Abstract Detail

Paleobotanical Section

Tomescu, Alexandru Mihail Florian [1], Rothwell, Gar W. [2].

Bacterial microfossils within a macrophytic cyanobacterial colony from the Passage Creek biota (Early Silurian, Virginia, USA).

Compression macrofossils of the Early Silurian Passage Creek biota (Llandoverian, Virginia, USA) reveal profuse colonization by a diverse array of microorganisms. While some of these represent recent contamination by endolithic and soil microbiota, the origin of others is more equivocal. Two of the criteria for establishing the fossil status of microbiota are indigenousness to the fossiliferous rock and syngenicity. Association of the microorganisms with macrofossil material reduces verification of both criteria to documenting whether microorganisms are embedded in the carbonaceous macrofossils, or restricted to surfaces open in fissures.
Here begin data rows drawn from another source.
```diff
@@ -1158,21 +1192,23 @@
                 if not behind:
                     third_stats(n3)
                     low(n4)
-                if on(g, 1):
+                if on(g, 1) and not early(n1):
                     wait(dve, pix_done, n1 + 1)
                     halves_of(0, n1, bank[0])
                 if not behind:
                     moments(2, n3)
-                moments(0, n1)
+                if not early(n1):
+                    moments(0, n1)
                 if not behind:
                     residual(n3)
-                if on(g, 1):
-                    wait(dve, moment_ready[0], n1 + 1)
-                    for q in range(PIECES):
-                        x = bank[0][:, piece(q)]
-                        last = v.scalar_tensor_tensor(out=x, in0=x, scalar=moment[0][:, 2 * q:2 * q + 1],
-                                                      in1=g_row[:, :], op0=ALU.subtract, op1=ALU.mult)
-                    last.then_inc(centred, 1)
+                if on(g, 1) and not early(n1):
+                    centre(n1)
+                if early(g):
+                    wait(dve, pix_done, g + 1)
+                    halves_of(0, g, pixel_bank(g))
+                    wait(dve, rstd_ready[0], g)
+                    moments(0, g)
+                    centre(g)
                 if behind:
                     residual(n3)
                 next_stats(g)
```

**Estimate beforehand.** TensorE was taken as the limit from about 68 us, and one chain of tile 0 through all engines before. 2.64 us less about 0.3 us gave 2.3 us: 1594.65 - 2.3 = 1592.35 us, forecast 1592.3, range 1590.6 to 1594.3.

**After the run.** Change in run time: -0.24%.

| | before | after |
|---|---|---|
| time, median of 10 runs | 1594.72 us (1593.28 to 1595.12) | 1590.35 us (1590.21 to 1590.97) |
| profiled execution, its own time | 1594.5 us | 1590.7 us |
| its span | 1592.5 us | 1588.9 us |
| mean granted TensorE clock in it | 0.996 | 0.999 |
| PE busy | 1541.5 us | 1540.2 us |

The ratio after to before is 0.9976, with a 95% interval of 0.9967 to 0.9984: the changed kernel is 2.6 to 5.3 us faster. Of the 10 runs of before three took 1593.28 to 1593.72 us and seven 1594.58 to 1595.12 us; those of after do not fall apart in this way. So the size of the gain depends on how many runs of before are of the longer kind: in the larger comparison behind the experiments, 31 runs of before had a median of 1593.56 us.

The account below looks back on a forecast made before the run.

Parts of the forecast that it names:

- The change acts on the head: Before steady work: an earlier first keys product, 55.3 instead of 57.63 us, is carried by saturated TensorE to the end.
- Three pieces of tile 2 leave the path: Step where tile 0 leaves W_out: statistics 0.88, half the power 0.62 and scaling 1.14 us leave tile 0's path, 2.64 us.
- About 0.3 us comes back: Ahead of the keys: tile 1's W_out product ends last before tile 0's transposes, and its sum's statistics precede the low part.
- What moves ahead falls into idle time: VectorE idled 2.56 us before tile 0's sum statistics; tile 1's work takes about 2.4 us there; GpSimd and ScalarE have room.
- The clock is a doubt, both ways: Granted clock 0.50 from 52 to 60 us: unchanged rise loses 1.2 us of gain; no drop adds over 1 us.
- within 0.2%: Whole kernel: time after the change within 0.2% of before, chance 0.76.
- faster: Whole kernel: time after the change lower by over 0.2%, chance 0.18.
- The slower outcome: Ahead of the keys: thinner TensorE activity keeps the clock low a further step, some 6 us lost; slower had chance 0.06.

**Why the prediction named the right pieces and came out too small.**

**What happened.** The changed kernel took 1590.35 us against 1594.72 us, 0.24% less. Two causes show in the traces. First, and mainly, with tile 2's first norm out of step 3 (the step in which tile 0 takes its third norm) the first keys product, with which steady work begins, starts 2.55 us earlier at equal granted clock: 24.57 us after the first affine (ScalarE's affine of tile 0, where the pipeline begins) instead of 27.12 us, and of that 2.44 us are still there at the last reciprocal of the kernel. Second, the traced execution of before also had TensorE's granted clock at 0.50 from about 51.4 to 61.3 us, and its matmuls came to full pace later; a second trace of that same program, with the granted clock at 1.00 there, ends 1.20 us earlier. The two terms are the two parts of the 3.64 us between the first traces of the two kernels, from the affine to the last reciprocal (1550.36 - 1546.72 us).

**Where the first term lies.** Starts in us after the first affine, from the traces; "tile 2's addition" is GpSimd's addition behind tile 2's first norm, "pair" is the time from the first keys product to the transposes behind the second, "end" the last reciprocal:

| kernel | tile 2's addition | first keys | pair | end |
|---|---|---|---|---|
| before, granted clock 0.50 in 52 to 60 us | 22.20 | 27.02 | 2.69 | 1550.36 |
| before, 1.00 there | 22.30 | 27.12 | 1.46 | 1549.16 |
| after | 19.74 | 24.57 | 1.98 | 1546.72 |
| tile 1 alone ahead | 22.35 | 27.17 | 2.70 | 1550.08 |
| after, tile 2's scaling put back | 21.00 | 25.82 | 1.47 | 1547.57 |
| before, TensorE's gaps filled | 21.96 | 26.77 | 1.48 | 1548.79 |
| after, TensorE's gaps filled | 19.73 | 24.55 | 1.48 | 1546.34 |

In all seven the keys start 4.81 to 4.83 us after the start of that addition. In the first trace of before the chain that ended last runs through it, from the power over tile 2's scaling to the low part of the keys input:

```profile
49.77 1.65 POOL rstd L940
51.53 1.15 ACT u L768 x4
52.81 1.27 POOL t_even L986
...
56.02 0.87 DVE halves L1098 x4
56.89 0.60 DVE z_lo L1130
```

Very small sizes render the position of most of these microorganisms with respect to the macrofossils inconclusive, making it difficult to assess indigenousness/syngenicity. A carbonaceous compression representing a macrophytic cyanobacterial colony harbors features strongly reminiscent of bacteria. These occur as inclusions in the amorphous extracellular matrix of the colony. SEM reveals sub-micron rod-shaped bacteriomorphs and suggests these are embedded in the macrofossil material. Indigenousness and syngenicity of bacteriomorphs are confirmed by TEM which shows them as strings of short rods completely embedded in the carbonaceous matrix. The rounded edges and arrangement confirm a biogenic origin, and together with size identify them as bacteria. They are preserved as internal casts produced by mineral replacement: infilling of voids created by decay of cell contents with precipitated minerals. The bacteria could represent decomposers or symbionts of the cyanobacterial colony. In diverse extant terrestrial and aquatic cyanobacteria, extracellular investments constitute a matrix supporting microhabitats that are often the sites of intense bacterial colonization, and bacterial-cyanobacterial interactions are most commonly mutualistic. Irrespective of the type of relationships between bacteria and cyanobacteria at Passage Creek, this is the earliest direct evidence for bacterial-cyanobacterial interactions and reinforces the importance of this fossil biota for understanding the early stages of continental colonization.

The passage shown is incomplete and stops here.